Gasly nie wyklucza powrotu do Red Bulla na sezon 2020

Francuz zaliczył na Marina Bay kolejny udany występ w bolidzie Toro Rosso.
23.09.1913:39
Mateusz Szymkiewicz
1054wyświetlenia
Embed from Getty Images

Pierre Gasly nie wyklucza, że wróci do startów w Red Bull Racing od sezonu 2020.

Francuz przed drugą połową tegorocznych zmagań został zdegradowany z seniorskiego zespołu do Toro Rosso. Kierowca prezentował rozczarowujące osiągi na tle Maksa Verstappena, natomiast najwyżej na mecie zameldował się w Wielkiej Brytanii, gdzie przeciął linię mety na czwartym miejscu.

Miejsce Gasly'ego w Red Bullu przejął Alexander Albon i jak zdradził Helmut Marko, to właśnie Tajlandczyk jest głównym rywalem 23-latka w walce o posadę na sezon 2020. Doradca Red Bulla wykluczył możliwość angażu Daniiła Kwiata, który prezentuje mocną formę za kierownicą bolidu Toro Rosso.

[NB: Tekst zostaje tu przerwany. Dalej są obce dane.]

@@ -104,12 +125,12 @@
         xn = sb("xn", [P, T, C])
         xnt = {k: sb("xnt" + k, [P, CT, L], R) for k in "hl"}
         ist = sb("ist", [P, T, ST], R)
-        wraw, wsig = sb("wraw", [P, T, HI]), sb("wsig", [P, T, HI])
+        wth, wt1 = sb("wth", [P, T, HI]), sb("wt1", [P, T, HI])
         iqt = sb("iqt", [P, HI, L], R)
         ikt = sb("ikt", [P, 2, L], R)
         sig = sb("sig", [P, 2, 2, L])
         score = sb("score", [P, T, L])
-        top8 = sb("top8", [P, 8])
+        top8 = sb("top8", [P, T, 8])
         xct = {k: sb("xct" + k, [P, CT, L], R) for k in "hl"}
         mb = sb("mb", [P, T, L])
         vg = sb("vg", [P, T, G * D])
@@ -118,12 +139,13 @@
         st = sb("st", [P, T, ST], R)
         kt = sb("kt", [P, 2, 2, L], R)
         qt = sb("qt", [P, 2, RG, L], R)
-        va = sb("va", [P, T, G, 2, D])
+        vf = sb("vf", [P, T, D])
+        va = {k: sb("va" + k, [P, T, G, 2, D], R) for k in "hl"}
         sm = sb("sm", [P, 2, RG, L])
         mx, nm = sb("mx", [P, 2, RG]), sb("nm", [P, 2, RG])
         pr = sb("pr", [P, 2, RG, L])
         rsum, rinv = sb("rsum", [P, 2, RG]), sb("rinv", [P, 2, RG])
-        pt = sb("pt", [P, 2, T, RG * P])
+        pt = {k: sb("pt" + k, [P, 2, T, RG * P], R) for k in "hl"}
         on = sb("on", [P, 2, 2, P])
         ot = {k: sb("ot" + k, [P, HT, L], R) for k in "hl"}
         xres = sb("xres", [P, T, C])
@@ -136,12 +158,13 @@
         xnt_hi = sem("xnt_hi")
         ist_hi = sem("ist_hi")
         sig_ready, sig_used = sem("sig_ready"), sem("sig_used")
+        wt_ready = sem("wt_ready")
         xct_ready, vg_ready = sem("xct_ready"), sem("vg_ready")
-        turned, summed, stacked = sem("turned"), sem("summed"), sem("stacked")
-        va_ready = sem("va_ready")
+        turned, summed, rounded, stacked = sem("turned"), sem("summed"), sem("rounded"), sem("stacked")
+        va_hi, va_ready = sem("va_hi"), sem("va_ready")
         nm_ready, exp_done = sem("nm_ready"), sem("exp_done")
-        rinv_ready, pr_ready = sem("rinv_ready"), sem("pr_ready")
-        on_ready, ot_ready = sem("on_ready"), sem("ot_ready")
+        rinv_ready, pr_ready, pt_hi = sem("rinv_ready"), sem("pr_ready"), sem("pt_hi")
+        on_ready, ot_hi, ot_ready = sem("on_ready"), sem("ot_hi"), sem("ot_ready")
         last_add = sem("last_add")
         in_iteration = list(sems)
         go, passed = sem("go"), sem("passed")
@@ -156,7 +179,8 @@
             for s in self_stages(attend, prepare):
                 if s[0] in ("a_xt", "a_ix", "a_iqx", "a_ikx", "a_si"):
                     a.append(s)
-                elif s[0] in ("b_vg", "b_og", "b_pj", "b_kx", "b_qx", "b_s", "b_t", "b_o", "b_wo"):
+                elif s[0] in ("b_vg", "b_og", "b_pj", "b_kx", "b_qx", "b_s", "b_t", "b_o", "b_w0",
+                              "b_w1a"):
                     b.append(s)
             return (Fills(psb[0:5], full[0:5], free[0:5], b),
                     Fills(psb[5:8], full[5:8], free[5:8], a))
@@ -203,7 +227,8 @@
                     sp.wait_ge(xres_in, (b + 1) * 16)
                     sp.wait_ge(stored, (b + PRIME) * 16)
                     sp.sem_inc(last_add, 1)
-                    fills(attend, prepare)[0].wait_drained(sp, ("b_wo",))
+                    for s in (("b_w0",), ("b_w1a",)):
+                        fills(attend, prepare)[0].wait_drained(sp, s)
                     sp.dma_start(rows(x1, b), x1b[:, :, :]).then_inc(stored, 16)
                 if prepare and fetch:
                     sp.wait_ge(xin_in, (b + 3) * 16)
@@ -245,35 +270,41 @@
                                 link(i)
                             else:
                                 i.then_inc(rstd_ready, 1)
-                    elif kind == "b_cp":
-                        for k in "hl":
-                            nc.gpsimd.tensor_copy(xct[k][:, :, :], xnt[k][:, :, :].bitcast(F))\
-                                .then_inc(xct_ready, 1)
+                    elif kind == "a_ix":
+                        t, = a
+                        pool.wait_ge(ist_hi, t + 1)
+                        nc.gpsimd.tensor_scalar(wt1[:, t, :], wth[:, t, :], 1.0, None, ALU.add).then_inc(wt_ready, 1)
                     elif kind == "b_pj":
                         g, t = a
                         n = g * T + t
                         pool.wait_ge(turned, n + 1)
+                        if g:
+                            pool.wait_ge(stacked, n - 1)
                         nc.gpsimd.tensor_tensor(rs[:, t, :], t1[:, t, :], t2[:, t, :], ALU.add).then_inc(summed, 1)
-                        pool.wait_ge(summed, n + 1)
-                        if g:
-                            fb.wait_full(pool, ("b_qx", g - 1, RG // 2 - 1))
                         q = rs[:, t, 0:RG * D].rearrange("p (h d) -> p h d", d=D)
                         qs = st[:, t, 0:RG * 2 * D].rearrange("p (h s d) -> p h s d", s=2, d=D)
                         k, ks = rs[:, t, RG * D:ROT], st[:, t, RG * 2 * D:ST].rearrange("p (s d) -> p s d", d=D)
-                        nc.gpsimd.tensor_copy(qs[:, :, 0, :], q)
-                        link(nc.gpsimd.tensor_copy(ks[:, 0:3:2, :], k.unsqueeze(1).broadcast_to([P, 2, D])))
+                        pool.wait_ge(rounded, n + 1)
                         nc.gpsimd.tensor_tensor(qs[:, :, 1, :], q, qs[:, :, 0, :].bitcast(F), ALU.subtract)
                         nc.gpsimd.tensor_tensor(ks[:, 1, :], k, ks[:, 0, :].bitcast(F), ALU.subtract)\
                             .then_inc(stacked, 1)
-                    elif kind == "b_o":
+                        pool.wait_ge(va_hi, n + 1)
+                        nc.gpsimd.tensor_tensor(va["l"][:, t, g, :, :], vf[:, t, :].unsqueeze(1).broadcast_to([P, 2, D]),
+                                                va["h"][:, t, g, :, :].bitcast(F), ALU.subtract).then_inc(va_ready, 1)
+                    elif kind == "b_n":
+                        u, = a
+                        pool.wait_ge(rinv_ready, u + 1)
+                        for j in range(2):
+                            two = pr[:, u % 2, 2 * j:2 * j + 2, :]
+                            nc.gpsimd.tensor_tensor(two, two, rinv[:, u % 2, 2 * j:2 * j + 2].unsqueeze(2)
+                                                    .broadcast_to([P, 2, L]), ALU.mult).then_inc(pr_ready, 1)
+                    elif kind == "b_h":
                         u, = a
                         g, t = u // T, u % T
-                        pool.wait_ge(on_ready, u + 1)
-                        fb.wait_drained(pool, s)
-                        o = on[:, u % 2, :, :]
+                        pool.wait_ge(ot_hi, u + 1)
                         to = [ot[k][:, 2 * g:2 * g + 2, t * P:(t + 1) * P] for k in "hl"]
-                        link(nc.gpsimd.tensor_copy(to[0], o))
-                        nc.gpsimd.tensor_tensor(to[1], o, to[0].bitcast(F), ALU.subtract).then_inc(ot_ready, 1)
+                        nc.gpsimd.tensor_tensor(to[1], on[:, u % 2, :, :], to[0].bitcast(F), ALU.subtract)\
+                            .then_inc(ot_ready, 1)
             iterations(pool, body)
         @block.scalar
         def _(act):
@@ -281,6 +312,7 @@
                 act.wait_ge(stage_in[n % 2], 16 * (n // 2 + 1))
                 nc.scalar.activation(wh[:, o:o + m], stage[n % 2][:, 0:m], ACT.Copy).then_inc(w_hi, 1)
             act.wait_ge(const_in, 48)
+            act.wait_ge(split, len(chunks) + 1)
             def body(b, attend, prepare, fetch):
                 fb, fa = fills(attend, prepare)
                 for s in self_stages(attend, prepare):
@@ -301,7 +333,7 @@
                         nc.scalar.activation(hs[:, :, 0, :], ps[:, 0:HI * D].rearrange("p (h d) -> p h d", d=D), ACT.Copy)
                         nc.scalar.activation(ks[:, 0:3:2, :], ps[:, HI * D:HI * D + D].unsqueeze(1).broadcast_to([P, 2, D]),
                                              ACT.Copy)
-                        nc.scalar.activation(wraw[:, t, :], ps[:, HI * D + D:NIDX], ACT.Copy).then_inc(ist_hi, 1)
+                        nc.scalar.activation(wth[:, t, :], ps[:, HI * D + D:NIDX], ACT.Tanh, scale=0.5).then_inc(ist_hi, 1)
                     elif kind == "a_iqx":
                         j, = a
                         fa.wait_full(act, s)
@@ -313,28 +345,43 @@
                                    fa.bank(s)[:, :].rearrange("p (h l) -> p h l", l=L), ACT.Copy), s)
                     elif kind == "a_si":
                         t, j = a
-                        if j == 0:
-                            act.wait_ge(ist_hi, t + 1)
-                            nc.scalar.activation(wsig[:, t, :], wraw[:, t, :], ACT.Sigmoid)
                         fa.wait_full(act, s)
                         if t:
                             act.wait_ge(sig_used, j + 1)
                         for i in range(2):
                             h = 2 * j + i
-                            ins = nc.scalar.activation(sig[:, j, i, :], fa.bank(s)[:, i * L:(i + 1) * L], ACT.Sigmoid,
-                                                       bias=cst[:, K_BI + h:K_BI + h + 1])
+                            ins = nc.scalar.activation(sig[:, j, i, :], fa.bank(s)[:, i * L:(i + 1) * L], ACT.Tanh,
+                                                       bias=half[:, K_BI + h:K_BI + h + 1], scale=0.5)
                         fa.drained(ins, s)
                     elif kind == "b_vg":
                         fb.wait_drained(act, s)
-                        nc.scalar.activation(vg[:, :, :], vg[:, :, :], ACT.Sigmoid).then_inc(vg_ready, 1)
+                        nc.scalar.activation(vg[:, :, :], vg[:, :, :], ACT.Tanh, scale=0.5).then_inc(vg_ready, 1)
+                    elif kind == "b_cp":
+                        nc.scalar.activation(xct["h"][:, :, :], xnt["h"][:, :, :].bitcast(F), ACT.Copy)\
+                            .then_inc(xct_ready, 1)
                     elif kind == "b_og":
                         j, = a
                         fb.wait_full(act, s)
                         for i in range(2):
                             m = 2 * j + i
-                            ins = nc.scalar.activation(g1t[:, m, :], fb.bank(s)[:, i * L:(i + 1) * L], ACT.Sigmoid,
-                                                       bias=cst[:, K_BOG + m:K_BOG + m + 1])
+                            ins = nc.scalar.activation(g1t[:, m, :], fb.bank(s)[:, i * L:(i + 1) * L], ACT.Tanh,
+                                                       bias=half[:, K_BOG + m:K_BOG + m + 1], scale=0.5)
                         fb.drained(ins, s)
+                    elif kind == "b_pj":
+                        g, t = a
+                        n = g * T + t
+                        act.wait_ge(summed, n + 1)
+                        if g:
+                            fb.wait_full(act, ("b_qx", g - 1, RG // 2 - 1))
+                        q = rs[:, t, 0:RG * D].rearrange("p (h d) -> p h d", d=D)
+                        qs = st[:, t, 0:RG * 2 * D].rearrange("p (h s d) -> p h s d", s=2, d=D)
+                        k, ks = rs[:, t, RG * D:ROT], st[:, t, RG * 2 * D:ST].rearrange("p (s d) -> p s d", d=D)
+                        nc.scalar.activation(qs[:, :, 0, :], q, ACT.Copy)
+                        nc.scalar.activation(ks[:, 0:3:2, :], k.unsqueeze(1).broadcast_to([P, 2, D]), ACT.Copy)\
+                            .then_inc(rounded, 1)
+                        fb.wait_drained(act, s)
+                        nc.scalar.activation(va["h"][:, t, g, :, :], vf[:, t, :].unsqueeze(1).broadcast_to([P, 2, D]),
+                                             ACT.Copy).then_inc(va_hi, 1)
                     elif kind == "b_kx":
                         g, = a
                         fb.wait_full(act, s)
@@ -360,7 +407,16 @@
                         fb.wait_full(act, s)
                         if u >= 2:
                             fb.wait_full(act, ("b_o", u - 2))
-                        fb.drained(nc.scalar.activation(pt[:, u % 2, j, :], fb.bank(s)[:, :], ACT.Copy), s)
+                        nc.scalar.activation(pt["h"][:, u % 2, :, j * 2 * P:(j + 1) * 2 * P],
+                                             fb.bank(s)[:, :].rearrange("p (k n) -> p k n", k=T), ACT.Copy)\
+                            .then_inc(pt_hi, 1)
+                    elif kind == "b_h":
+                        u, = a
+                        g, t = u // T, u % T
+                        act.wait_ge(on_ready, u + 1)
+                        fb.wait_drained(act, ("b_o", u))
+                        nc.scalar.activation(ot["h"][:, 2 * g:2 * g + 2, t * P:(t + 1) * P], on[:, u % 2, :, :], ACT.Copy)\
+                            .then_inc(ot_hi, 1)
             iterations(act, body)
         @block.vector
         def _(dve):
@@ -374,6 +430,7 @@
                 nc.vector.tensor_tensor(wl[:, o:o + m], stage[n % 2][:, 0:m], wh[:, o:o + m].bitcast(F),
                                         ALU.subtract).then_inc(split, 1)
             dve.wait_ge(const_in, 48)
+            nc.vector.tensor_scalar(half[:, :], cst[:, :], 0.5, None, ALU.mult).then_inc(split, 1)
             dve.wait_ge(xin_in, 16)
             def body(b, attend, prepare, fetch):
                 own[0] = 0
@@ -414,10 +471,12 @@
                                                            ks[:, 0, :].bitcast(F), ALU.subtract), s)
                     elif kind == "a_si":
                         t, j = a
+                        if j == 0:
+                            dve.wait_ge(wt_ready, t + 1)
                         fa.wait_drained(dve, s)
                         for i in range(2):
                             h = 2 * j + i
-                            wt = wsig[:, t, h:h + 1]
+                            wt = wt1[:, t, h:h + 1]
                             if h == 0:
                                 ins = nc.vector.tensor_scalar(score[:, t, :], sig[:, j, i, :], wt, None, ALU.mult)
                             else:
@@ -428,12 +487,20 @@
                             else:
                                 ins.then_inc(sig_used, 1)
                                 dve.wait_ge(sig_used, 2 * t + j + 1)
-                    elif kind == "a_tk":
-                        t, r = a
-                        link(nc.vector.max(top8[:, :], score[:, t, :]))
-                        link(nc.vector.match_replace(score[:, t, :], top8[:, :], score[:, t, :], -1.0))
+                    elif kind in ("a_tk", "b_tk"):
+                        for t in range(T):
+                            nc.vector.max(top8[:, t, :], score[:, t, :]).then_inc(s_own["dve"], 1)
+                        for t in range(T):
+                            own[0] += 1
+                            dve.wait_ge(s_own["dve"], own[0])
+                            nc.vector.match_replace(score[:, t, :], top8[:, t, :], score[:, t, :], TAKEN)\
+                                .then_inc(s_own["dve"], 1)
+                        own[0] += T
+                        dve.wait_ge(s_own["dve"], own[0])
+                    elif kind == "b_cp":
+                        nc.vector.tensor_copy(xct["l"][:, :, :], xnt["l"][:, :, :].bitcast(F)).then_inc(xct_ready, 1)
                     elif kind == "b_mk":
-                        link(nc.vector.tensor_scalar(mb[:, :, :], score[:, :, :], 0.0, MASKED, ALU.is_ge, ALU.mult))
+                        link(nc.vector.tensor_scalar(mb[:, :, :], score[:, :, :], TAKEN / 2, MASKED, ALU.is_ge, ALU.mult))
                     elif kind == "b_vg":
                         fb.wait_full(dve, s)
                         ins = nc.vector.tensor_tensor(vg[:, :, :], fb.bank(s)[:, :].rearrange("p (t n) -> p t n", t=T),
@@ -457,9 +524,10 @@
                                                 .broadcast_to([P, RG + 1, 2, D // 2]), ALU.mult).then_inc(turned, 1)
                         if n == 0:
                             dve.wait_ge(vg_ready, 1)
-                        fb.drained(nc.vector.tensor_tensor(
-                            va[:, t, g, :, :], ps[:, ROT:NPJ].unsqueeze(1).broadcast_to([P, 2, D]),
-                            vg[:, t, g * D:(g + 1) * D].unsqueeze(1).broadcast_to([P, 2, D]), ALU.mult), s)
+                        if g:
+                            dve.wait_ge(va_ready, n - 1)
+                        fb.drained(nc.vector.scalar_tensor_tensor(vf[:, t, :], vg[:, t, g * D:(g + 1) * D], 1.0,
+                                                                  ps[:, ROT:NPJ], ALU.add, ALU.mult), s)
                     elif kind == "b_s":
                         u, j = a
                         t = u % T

Szczerze mówiąc przestałem czytać wszelkie komentarze na temat mojej przyszłości - powiedział Pierre Gasly. Było tego za dużo. Muszę skupić się na współpracy z zespołem. Jestem zadowolony z tego, jak wszystko się rozwija, a także z moich wyników w Toro Rosso. Muszę spisywać się jak najlepiej dla tej ekipy. Zobaczymy jaka będzie ostateczna decyzja Red Bulla. Drugą połowę sezonu 2019 używam do tego, by zostać lepszym, bardziej doświadczonym oraz profesjonalnym kierowcą. Nie mam na myśli, że Toro Rosso wybaczy mi większe błędy, ale mogę tu prowadzić w sposób bardziej naturalny.

Francuz ma za sobą kolejny dobry występ ze stajnią z Fanezy. Po powrocie do kokpitu jej bolidu zgarnął w Belgii dwa punkty, we Włoszech otarł się o pierwszą dziesiątkę mimo incydentu ze Strollem, natomiast w Singapurze był ósmy. Zobaczymy co się wydarzy. Pod koniec sezonu będzie jasne jak to wszystko się zakończy. Mam nadzieję, iż będzie nas stać na kolejne postępy w nadchodzących wyścigach - zakończył Gasly.